When World War 1 broke out in 1914, most of Britain rejoiced. There was a rush to join the army and many young men did as they decided it was their patriotic duty to fight for their ‘mother country’. Many also joined the army because they thought the war would be an adventure and because war was being glorified and made into an exciting game at that time. Being a soldier gave you a higher status and a public respect. These ideas were reflected in many early war poems such as Rupert Brooke’s ‘The Soldier’ and Jessie Pope’s ‘Who’s for the Game?’

      In the poem the ‘The Soldier’ Brooke gives war a clean, sanitized and idealistic look, such as making England seem the perfect place and associating England with only good words (For example peace and friends laughter.) Brooke also makes war sound romantic as he makes it sound dashing and glorious like a cavalry charge and he then omits all the actual fighting and getting wounded, gassed, shot, maimed or injured. The poem is about being a hero and being taken to heaven.

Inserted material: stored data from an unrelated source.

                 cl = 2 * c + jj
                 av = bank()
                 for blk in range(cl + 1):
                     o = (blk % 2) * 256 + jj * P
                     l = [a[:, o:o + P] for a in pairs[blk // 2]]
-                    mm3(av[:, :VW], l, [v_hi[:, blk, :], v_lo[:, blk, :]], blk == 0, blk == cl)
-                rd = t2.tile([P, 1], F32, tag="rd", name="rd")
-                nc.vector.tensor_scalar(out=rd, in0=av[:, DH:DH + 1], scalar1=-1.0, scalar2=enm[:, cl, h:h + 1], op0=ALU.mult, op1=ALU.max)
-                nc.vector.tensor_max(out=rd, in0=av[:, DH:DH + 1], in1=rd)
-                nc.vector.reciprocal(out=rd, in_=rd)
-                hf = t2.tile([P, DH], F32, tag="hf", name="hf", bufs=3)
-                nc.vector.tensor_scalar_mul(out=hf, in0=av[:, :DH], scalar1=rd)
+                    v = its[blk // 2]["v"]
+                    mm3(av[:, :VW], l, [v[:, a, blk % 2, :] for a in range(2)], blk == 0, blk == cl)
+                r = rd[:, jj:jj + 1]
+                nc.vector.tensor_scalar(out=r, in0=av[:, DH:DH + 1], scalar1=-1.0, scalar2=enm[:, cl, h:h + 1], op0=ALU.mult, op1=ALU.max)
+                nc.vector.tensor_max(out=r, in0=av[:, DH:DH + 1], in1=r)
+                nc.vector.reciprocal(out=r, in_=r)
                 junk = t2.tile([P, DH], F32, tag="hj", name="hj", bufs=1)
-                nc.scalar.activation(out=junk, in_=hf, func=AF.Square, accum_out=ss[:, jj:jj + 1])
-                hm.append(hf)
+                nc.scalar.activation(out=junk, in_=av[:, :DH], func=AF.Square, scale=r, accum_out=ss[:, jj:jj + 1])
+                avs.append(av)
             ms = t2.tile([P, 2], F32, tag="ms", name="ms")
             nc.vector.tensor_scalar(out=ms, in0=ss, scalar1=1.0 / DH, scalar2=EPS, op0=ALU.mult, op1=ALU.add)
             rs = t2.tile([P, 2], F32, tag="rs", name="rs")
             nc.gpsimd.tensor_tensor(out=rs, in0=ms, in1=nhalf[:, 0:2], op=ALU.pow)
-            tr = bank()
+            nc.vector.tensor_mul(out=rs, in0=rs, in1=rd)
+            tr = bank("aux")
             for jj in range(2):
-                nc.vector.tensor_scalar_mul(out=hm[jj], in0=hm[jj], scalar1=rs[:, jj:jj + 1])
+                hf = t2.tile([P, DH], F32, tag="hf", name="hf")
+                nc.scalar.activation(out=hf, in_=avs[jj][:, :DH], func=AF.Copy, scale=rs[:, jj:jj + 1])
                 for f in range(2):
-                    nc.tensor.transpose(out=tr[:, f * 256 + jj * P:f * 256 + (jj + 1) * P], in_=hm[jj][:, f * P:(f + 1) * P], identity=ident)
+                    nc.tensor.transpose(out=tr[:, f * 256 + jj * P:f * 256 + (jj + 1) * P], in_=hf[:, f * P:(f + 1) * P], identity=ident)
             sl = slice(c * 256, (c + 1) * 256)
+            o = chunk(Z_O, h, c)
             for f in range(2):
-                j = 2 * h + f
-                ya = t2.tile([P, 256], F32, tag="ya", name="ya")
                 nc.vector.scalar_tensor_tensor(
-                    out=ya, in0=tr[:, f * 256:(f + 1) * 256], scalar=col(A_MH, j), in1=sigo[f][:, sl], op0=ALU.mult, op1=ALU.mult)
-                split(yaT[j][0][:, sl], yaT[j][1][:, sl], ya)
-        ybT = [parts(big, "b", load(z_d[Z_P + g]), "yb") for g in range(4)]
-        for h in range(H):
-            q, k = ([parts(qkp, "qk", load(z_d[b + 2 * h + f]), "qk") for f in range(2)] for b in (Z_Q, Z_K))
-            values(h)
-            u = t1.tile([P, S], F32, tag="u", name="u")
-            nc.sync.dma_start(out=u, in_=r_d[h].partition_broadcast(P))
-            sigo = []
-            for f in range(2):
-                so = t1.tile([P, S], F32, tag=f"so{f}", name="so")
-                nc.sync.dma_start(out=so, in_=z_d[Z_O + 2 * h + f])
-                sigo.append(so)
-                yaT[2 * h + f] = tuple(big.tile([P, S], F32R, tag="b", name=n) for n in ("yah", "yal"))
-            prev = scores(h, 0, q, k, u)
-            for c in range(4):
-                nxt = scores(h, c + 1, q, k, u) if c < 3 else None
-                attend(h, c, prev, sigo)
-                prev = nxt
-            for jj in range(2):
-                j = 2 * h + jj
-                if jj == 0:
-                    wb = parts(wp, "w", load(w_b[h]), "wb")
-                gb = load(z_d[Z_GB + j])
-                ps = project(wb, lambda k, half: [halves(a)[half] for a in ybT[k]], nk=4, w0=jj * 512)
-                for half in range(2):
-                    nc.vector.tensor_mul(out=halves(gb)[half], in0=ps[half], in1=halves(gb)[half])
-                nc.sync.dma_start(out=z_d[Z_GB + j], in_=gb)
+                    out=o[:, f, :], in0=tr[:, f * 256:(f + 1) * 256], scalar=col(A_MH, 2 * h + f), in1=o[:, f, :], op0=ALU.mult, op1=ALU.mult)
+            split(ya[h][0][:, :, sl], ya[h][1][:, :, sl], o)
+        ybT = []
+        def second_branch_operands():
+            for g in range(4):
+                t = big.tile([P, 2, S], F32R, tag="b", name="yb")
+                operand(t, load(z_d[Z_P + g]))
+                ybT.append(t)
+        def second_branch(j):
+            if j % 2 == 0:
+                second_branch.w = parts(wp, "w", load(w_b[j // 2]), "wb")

     Patriotism is reflected in the poem as Brooke makes it sound as if you are English and you die for England, you are precious: England’s ‘richer dust’ is contained in you and when you die you make the land where you have fallen part of England. There is a repetition of England and whenever England is mentioned good things are said about it. There is also the implication that God is on England’s side, this is shown in the poem as Brooke makes the reader think that our soldiers are being blessed by God. For example ‘blest by suns of home.’  Brooke also suggests that it is your patriotic duty to go and fight for the country that ‘bore, shaped and made you aware’ and gave you life. You must repay ‘her’ by fighting England’s enemies. England is also personified as a mother because war was a call to man’s protective instinct and possibly to his chivalry.                                                                                                                          As the war progressed the views about the war changed as well. More people stopped thinking that the war was glorious and exciting and they began to realise just how deadly and dangerous war was. They also realised the cost of war was damaging to the country, not just economically but also through by the huge numbers of the dead and wounded. People began to wonder whether the sacrifice of these men was worth the benefits of the war and whether there was even any point to the war. The war poems written at that time began to show this contrast. The early, naïve poems of Brooke and Pope contrast with the experienced poems of Owen. The ideas that they had on war were clearly different.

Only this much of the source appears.